Records excerpted from a collection:
BEGIN
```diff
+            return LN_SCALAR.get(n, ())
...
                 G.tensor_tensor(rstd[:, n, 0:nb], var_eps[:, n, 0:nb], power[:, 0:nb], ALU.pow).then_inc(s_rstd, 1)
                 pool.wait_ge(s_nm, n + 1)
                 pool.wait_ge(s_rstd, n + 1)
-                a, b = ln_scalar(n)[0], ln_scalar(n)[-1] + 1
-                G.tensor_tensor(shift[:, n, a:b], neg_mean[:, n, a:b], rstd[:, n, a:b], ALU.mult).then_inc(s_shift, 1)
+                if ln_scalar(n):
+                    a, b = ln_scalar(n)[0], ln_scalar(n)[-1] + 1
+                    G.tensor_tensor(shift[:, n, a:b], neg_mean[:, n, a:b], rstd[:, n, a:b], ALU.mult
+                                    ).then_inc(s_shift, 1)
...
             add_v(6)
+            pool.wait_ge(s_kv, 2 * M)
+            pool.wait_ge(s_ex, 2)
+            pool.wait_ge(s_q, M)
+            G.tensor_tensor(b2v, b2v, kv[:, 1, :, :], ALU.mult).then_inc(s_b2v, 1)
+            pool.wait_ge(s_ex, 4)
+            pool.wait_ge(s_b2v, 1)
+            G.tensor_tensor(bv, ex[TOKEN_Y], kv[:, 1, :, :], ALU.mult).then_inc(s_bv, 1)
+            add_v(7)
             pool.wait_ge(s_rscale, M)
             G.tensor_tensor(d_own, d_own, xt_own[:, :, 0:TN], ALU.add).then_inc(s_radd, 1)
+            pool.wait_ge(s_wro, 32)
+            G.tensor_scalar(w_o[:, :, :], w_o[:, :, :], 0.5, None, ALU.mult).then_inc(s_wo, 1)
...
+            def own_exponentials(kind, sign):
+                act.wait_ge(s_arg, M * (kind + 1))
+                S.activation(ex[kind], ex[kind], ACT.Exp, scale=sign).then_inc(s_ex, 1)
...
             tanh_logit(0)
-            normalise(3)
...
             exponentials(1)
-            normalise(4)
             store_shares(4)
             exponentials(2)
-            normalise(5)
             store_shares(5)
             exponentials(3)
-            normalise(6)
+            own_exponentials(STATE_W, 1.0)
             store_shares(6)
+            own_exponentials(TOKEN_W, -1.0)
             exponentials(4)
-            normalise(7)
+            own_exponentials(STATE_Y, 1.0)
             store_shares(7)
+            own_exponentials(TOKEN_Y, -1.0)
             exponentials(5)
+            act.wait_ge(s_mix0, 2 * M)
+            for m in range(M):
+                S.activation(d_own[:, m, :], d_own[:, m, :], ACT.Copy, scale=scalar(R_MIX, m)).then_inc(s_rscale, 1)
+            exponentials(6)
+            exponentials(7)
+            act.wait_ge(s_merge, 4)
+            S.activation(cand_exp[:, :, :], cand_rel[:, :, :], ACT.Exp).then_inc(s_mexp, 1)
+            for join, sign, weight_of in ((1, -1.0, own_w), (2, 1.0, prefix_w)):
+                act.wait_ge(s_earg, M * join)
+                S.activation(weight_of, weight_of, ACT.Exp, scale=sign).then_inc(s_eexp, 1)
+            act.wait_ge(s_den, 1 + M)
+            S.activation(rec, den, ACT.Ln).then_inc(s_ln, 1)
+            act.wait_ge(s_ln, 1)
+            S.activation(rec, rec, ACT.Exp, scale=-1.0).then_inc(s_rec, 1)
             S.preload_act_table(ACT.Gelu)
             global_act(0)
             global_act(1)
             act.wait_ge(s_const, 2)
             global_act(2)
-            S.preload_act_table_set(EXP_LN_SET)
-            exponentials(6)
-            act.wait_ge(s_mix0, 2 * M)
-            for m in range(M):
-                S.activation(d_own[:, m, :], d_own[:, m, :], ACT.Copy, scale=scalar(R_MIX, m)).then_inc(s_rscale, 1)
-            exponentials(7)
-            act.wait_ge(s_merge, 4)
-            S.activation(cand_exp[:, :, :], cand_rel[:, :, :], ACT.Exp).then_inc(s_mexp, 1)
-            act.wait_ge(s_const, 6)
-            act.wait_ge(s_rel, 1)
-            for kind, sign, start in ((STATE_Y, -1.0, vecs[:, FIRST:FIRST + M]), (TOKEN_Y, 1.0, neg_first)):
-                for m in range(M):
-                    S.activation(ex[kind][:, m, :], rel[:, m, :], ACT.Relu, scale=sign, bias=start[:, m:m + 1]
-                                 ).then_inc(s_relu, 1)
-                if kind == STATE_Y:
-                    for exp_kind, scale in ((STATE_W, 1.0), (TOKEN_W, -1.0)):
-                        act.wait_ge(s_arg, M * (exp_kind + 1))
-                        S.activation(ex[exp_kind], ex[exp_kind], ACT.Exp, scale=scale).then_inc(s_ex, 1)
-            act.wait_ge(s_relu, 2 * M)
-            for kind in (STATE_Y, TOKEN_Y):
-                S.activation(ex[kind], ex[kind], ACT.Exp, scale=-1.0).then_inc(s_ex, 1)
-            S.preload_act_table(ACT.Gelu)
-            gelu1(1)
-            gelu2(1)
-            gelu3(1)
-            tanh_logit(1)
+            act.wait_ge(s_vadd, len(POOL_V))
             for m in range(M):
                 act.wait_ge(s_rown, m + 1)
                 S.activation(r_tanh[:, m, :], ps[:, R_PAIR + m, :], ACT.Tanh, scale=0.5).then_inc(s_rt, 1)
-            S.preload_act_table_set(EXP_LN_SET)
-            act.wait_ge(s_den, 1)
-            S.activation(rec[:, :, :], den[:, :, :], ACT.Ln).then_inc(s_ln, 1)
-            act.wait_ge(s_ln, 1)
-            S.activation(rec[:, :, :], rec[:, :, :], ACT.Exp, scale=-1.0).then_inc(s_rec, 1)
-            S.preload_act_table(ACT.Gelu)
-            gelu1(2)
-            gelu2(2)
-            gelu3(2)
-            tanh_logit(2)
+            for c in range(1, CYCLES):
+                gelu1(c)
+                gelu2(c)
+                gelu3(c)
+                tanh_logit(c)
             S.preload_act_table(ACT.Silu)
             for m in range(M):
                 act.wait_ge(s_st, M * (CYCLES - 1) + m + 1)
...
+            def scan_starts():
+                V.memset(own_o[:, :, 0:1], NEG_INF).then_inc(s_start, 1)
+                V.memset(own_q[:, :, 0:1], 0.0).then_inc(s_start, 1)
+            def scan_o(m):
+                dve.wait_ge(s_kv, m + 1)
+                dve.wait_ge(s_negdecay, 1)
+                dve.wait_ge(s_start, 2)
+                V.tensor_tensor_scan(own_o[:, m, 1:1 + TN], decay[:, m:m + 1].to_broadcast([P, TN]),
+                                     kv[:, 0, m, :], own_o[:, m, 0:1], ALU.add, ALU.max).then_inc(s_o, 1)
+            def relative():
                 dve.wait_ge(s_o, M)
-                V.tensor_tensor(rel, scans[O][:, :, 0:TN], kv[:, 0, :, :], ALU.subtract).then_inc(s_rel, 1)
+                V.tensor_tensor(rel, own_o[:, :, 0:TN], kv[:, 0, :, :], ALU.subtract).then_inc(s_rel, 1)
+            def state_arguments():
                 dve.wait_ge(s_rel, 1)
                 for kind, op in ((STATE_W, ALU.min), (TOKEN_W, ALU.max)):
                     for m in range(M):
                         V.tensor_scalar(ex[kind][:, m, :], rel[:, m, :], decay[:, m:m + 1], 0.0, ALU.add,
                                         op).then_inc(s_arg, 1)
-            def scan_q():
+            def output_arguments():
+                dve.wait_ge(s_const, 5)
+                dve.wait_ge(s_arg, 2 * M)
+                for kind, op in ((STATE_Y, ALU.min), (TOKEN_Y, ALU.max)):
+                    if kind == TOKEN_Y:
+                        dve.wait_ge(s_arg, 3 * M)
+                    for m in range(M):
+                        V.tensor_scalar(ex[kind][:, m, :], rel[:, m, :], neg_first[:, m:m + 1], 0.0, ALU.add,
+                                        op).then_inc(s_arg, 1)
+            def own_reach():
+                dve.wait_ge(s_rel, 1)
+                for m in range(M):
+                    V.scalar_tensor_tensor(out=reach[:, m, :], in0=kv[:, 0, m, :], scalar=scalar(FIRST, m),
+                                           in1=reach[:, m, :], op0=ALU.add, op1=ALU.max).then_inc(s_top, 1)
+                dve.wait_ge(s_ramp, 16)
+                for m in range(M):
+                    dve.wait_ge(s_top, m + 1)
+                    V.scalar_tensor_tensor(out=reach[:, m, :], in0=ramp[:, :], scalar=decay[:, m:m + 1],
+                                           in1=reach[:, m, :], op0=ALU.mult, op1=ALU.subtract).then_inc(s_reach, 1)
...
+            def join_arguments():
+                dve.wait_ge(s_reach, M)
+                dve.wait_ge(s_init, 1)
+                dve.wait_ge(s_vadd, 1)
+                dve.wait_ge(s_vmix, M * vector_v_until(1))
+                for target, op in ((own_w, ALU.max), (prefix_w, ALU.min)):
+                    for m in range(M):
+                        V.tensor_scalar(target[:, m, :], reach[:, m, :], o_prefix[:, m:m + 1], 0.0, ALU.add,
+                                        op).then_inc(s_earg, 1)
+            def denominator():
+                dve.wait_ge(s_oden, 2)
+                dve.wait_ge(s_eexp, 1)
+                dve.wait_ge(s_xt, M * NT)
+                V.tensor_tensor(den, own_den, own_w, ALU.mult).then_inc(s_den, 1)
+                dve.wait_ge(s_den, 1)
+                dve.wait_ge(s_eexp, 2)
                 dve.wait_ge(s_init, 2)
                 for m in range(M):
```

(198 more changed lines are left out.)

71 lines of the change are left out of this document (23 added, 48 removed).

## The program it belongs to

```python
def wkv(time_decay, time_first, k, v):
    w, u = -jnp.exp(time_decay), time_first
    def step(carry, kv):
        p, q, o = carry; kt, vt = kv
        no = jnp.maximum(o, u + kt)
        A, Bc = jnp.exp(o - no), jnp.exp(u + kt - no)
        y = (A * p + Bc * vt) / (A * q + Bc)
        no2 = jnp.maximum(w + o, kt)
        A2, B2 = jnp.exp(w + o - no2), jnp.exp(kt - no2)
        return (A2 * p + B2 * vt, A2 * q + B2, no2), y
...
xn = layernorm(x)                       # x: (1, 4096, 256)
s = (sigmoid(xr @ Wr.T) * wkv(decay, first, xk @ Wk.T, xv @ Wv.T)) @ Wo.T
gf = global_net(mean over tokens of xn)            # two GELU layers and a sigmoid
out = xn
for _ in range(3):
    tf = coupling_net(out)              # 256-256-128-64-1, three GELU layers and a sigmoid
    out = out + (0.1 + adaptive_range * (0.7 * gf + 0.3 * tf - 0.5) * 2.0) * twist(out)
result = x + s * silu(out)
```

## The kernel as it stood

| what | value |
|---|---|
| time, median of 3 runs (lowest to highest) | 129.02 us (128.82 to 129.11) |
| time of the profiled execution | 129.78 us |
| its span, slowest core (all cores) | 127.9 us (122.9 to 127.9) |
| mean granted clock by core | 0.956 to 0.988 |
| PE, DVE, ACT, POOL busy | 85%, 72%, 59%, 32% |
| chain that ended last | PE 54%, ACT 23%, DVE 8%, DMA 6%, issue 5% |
END
TASK DETAILS: A single figure is required: the number of lines in the entries that hold the string "normalise".

RESPONSE TO THIS EXERCISE: 5